White Sonos Beam (Gen 2) mounted under a TV
Justin Duino / Review Geek

The software in your TV and soundbar should prevent any audiovisual syncing issues. But if your video is ahead of your audio, or vice-versa, there are a few steps you can take to resolve the problem.

  • Test Your TV’s Speakers: Unplug your soundbar or disable it within your TV’s settings. Then, see if your TV’s built-in speakers are out of sync. If so, try updating your smart TV’s firmware, or perform a factory reset following the manufacturer’s instructions.
  • Test Input Sources: Test a variety of video sources with your TV. Your DVD player, streaming stick, cable box, or game console may be responsible for audiovisual problems. If so, check if your video source has an “Audio/Video Sync” or “Lip Sync” setting. (I’ve encountered this problem on a few Android streaming sticks.)
  • Plug Everything Into Your Soundbar: Instead of plugging video sources into your TV, plug them into your soundbar’s HDMI ports. This can resolve audiovisual sync problems and video decoding problems. (Note that this setup requires HDMI ARC or eARC.)
  • Test Streaming Apps: If audiovisual problems only occur in one streaming app, that particular app is probably to blame. You can try updating or reinstalling the app, but you may need to wait for a fix from the app developer. (This issue may also indicate a problem with your soundbar’s Dolby Atmos processing.)
  • Turn Off Audio Processing: Soundbars often feature audio processing technologies that imitate surround sound. Try turning off audio processing or virtualized Dolby Atmos on your soundbar, or set your TV’s output to PCM. Note that these settings may reduce audio quality.
  • Adjust Your TV Settings: Your TV may offer an “Audio/Video Sync” or “Lip Sync” setting.
  • Switch to Wired Audio: Wireless audio, such as Bluetooth, can introduce a ton of latency. I suggest using a wired connection whenever possible.

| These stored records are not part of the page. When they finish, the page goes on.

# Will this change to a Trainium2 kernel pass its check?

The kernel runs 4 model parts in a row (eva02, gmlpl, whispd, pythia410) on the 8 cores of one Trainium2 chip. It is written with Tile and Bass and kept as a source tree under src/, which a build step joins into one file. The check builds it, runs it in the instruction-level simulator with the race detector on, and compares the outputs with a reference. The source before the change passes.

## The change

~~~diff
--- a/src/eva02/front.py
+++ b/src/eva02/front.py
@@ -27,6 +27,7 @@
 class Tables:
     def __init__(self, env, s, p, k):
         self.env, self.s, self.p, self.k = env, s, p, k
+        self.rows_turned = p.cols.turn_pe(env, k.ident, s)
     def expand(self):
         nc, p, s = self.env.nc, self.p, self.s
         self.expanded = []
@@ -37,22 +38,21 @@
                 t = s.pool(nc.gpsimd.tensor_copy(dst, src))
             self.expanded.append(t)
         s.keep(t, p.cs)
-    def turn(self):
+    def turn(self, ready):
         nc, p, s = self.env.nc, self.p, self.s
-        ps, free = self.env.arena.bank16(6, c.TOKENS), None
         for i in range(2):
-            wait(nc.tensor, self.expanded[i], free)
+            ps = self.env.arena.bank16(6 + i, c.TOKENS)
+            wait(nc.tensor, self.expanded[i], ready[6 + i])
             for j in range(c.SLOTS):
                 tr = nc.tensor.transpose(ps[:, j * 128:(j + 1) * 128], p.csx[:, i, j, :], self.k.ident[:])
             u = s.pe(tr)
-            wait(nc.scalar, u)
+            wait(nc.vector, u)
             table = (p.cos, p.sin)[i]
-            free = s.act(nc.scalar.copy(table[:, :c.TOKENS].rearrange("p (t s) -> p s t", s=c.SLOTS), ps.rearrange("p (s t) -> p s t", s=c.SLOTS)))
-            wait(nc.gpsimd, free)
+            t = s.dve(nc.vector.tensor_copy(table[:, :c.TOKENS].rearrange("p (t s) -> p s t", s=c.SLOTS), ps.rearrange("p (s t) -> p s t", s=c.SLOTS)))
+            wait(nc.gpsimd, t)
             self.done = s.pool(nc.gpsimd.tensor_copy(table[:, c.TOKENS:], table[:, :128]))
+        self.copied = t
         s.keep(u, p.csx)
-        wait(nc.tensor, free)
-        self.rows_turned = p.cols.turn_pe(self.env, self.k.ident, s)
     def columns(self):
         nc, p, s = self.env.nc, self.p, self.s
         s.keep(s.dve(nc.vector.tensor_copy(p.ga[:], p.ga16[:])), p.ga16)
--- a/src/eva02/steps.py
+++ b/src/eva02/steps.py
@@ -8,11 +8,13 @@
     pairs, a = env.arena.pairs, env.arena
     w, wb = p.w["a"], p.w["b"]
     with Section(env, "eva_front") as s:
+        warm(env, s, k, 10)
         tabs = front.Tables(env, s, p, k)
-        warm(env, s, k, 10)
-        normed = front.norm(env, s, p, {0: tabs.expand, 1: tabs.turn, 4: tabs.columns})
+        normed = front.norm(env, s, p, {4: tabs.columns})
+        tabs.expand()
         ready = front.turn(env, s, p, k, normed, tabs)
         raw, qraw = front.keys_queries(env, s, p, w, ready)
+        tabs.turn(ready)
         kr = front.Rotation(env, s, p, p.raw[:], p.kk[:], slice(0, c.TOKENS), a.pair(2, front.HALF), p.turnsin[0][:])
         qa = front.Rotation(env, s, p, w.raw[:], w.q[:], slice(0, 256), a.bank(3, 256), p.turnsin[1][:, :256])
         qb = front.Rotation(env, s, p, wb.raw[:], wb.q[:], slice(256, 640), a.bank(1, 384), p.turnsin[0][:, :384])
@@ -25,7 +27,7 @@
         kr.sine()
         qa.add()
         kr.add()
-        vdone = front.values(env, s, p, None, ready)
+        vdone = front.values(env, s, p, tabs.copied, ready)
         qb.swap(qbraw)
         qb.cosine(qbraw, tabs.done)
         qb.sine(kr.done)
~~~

Audio sync can be a difficult problem to pin down, especially if you have a lot of video sources. If you’re desperate for a quick fix, you could always switch to an optical or AUX connection—if everything works fine when you unplug your soundbar and use your TV’s speakers, an optical or AUX connection should also work.

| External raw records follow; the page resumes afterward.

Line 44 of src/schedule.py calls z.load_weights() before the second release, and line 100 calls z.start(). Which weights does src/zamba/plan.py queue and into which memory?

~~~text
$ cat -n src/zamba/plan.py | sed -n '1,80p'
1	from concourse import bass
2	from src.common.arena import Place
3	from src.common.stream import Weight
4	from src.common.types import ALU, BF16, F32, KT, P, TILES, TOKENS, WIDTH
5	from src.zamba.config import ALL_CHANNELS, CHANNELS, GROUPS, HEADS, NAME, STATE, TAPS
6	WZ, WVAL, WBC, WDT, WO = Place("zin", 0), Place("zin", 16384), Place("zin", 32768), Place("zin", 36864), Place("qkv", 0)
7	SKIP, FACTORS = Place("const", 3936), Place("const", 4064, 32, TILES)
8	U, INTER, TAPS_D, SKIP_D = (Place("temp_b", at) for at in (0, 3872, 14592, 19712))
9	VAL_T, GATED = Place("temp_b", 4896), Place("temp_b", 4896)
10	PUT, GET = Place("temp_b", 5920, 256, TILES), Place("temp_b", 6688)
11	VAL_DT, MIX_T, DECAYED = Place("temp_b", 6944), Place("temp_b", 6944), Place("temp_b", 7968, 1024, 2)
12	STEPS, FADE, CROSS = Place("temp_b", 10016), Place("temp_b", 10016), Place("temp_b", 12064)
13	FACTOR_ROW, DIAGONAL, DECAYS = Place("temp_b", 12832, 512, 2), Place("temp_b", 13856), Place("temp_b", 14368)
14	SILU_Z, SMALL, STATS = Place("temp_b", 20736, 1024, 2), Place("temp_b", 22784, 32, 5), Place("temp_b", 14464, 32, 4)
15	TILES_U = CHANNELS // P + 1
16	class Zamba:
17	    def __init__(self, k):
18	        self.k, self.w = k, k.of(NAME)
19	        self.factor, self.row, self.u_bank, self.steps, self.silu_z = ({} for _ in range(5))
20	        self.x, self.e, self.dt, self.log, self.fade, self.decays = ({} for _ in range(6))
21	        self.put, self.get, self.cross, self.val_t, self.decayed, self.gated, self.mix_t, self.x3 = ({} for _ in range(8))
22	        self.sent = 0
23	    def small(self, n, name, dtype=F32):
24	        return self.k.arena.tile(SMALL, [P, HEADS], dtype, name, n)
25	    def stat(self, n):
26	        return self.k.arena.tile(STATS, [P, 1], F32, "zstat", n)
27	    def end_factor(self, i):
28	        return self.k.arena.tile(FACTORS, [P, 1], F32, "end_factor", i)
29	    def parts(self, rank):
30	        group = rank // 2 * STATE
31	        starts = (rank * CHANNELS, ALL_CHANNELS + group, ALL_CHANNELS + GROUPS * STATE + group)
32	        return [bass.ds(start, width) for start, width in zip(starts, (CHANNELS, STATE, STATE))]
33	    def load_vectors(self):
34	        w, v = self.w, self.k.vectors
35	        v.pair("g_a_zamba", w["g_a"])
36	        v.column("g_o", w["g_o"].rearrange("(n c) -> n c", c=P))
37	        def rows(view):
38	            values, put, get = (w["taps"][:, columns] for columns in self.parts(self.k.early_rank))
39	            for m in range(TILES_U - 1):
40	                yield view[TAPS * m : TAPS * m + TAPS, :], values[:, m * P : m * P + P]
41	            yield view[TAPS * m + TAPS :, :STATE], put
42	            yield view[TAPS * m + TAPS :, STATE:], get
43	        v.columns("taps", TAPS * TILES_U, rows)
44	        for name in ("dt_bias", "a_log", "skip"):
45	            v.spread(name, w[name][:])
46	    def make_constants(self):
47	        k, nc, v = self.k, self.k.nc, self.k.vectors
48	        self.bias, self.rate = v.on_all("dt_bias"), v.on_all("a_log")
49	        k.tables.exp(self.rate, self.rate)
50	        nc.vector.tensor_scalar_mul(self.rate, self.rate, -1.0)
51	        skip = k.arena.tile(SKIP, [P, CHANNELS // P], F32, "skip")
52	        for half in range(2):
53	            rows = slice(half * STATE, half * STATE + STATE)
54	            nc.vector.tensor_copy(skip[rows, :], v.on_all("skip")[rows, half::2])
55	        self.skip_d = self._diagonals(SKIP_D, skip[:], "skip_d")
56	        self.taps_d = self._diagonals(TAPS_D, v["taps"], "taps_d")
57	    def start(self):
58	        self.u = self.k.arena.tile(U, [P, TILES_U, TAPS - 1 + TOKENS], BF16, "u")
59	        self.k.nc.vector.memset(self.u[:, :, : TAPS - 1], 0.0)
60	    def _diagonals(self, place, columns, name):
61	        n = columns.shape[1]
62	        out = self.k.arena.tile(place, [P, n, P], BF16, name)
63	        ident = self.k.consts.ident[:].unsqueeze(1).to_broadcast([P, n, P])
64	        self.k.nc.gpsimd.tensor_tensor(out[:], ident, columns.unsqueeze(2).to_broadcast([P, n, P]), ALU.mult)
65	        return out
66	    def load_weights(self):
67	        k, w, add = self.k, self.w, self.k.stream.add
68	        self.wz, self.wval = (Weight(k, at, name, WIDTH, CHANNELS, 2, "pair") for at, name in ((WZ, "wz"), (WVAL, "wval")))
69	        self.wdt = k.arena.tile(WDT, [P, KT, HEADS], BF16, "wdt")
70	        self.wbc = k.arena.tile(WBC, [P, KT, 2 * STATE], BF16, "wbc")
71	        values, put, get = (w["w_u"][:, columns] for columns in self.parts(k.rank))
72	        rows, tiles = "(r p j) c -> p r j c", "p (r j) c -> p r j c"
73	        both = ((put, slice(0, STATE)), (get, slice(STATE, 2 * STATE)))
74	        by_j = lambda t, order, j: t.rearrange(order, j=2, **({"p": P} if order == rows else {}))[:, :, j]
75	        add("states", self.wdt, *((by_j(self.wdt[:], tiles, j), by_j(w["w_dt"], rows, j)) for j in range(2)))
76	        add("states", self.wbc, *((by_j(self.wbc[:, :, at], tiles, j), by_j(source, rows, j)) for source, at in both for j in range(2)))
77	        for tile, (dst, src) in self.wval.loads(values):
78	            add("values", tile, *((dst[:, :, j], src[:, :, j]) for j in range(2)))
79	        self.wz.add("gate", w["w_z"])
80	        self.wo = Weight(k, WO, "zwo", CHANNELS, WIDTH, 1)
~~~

That said, HDMI offers superior audio. You’ll want to resolve this issue even if audio works fine over optical or AUX cable.

Audio Still Comes Out of the TV’s Speakers

A lineup of Samsung OLED TVs at CES 2023.
Josh Hendrickson / Review Geek

By default, smart TVs will turn off their built-in speakers when a soundbar is connected. If your soundbar and TV are playing audio simultaneously, you can quickly fix the problem from your TV’s settings. (If audio only comes from your TV, check our section on “Soundbar Won’t Connect to TV.”)

  • Turn Off your TV’s Speakers: Check for a “speaker” or “Dual Sound” setting on your TV. You may need to set this option to “external speakers” or “auto” to prevent audio from coming out of your TV’s built-in speakers.
  • Enable HDMI-CEC: Open your TV’s settings and enable HDMI-CEC. This allows your TV and soundbar to communicate and may resolve the problem.
  • Firmware Update: I’ve encountered this problem a few times, and in one case, a TV firmware update was the only thing that resolved the issue.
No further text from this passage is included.